§ **The data**:
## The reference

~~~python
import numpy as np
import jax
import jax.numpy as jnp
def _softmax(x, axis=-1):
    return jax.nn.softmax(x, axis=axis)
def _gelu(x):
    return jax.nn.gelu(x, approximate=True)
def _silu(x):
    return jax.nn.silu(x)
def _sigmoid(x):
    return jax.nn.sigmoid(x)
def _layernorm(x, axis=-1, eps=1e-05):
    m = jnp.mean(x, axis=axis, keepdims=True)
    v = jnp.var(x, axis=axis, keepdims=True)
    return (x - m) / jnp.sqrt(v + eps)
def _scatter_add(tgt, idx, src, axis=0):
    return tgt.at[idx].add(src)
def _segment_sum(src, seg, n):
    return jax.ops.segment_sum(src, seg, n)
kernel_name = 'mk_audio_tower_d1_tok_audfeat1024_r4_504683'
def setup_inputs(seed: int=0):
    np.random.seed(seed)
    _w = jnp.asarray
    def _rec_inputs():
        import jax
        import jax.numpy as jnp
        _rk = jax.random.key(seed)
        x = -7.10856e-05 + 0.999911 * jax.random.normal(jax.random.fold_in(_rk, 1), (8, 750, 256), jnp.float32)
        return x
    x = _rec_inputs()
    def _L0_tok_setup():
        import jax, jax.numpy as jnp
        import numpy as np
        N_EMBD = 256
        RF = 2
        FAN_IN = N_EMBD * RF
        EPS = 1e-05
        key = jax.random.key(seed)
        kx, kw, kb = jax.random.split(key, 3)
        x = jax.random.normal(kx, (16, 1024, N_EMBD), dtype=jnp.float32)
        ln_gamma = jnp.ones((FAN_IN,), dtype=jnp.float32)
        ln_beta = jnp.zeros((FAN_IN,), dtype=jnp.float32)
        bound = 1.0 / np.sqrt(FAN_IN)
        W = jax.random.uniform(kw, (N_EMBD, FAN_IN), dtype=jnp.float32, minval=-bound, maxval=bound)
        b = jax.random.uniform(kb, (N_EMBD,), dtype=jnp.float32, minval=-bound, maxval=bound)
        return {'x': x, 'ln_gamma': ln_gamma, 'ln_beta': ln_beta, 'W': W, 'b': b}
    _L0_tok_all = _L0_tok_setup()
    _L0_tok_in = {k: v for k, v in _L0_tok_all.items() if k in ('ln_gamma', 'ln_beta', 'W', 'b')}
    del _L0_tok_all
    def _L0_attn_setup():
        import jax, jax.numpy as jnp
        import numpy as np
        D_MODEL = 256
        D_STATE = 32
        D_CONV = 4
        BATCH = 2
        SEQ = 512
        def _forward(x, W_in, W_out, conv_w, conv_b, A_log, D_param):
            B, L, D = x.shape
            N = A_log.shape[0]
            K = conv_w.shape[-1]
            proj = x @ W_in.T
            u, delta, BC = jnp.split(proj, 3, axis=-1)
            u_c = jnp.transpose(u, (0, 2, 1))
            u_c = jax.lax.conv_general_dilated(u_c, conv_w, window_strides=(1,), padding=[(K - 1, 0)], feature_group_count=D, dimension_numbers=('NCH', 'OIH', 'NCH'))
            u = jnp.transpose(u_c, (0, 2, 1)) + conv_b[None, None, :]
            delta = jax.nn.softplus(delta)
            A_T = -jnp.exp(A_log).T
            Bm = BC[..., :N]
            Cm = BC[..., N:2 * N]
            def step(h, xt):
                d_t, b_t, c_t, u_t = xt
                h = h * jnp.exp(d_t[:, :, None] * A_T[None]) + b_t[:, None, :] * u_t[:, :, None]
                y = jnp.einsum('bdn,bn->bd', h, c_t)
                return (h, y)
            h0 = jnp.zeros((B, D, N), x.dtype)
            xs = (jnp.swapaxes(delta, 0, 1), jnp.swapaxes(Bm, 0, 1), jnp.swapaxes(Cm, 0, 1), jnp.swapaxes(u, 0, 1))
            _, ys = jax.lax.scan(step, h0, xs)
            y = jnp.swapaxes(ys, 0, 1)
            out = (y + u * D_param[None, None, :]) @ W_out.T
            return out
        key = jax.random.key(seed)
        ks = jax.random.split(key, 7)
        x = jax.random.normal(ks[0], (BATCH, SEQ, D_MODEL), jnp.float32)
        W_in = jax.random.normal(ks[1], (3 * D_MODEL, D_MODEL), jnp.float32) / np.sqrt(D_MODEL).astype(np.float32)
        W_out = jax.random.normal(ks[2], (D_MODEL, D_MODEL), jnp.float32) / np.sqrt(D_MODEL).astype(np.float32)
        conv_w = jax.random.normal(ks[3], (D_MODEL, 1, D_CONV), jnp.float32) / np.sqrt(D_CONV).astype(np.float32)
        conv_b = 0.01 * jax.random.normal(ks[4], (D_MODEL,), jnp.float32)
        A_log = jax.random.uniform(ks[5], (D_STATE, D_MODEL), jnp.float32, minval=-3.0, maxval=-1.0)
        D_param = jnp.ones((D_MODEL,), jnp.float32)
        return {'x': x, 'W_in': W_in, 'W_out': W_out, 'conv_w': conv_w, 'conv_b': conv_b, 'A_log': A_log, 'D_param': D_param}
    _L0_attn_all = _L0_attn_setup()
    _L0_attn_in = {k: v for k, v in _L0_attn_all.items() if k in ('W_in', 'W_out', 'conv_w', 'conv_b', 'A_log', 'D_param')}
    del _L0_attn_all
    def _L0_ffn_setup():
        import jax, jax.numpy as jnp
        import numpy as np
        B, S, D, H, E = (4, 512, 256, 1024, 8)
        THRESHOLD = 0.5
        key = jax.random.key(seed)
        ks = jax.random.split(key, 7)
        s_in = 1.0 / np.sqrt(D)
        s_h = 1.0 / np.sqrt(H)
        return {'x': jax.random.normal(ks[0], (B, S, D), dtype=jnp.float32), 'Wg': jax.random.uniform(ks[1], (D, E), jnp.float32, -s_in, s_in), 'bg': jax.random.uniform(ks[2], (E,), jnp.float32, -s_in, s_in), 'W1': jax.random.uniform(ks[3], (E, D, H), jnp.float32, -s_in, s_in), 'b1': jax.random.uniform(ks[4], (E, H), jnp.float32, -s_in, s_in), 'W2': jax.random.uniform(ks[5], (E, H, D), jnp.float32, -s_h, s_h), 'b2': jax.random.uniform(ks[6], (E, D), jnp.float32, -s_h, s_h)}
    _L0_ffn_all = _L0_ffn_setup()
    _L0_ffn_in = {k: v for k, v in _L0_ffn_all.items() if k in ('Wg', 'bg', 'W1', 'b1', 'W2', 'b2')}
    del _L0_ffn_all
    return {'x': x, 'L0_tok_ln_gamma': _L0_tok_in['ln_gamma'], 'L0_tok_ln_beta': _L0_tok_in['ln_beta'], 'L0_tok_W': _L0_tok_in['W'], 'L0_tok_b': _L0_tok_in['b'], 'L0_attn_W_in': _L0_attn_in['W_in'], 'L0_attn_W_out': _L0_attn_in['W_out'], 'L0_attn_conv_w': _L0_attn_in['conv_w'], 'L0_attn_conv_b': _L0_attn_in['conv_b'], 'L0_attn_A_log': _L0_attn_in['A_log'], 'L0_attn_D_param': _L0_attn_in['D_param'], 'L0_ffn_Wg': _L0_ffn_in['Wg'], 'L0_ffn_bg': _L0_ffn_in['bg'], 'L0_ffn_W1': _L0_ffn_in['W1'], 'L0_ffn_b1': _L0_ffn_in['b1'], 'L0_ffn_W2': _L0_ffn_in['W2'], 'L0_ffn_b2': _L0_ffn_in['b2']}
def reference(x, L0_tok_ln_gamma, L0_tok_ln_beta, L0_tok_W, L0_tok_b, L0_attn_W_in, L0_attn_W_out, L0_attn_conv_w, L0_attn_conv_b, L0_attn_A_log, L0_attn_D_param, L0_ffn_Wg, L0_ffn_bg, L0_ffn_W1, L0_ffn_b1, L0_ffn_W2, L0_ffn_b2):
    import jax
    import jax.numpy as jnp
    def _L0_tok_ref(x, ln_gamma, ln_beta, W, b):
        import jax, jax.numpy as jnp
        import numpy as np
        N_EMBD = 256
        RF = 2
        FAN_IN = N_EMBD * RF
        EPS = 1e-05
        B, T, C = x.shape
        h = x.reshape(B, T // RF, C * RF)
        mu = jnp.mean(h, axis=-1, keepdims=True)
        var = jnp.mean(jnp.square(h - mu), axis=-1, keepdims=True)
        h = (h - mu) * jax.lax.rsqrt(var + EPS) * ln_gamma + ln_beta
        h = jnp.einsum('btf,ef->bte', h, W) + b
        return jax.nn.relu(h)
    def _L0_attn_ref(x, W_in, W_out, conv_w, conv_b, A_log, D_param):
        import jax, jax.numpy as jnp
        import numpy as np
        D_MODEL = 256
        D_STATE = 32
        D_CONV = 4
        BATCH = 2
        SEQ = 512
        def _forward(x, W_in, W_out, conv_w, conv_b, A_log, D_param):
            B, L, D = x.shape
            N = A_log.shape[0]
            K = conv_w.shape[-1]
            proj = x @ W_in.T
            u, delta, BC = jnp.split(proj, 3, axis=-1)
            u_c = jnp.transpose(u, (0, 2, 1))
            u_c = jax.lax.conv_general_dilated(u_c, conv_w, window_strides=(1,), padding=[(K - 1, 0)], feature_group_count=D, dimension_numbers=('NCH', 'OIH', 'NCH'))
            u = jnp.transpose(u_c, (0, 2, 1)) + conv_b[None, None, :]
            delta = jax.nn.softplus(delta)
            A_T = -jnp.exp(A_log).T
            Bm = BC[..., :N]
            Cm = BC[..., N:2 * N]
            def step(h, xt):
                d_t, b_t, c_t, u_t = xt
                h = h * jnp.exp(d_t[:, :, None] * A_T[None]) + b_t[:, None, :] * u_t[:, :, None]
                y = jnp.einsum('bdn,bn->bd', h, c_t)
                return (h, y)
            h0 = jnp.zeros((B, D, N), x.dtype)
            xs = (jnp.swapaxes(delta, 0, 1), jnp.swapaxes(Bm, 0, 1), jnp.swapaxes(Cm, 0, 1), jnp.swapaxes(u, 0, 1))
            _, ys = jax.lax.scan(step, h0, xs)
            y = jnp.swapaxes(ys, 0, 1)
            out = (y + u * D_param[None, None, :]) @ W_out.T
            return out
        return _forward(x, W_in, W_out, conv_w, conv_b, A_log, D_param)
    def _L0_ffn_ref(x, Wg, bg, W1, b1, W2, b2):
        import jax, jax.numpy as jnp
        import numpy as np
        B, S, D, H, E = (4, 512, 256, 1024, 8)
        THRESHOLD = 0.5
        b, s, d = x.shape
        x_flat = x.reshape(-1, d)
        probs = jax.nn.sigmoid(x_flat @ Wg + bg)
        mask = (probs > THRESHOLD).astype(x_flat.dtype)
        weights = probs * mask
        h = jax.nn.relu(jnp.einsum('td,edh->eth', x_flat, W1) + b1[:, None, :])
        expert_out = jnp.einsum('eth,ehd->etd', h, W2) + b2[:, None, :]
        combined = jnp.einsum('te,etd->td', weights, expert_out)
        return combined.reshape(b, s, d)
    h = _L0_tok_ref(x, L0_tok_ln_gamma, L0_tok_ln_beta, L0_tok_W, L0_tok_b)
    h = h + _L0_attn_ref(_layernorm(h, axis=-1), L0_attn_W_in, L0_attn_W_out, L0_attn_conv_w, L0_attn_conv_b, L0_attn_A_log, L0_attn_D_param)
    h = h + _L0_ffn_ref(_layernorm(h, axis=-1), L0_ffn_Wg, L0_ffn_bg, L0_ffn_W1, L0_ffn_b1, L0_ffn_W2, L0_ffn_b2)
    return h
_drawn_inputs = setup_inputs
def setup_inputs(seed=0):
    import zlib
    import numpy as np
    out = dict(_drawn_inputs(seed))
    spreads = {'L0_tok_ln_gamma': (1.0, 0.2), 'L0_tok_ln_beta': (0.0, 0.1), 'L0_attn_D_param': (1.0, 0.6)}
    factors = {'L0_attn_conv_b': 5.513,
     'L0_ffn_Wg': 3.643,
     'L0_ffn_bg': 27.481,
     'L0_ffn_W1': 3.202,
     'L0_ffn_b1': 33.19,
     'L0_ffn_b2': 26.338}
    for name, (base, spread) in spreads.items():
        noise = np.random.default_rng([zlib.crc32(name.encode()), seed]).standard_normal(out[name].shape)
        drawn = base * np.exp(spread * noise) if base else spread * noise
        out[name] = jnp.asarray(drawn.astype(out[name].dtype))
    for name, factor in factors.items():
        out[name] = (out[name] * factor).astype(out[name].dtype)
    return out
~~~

§ **Description of the task**:
The response should hold exactly the lines starting at the line with "h = jax.nn.relu(jnp.einsum('td,edh->eth', x_flat, W1)" and ending at the line with "for name, (base, spread)", and no other line of the material above.

§ **Answer section**:
        h = jax.nn.relu(jnp.einsum('td,edh->eth', x_flat, W1) + b1[:, None, :])
        expert_out = jnp.einsum('eth,ehd->etd', h, W2) + b2[:, None, :]
        combined = jnp.einsum('te,etd->td', weights, expert_out)
        return combined.reshape(b, s, d)
    h = _L0_tok_ref(x, L0_tok_ln_gamma, L0_tok_ln_beta, L0_tok_W, L0_tok_b)
    h = h + _L0_attn_ref(_layernorm(h, axis=-1), L0_attn_W_in, L0_attn_W_out, L0_attn_conv_w, L0_attn_conv_b, L0_attn_A_log, L0_attn_D_param)
    h = h + _L0_ffn_ref(_layernorm(h, axis=-1), L0_ffn_Wg, L0_ffn_bg, L0_ffn_W1, L0_ffn_b1, L0_ffn_W2, L0_ffn_b2)
    return h
_drawn_inputs = setup_inputs
def setup_inputs(seed=0):
    import zlib
    import numpy as np
    out = dict(_drawn_inputs(seed))
    spreads = {'L0_tok_ln_gamma': (1.0, 0.2), 'L0_tok_ln_beta': (0.0, 0.1), 'L0_attn_D_param': (1.0, 0.6)}
    factors = {'L0_attn_conv_b': 5.513,
     'L0_ffn_Wg': 3.643,
     'L0_ffn_bg': 27.481,
     'L0_ffn_W1': 3.202,
     'L0_ffn_b1': 33.19,
     'L0_ffn_b2': 26.338}
    for name, (base, spread) in spreads.items():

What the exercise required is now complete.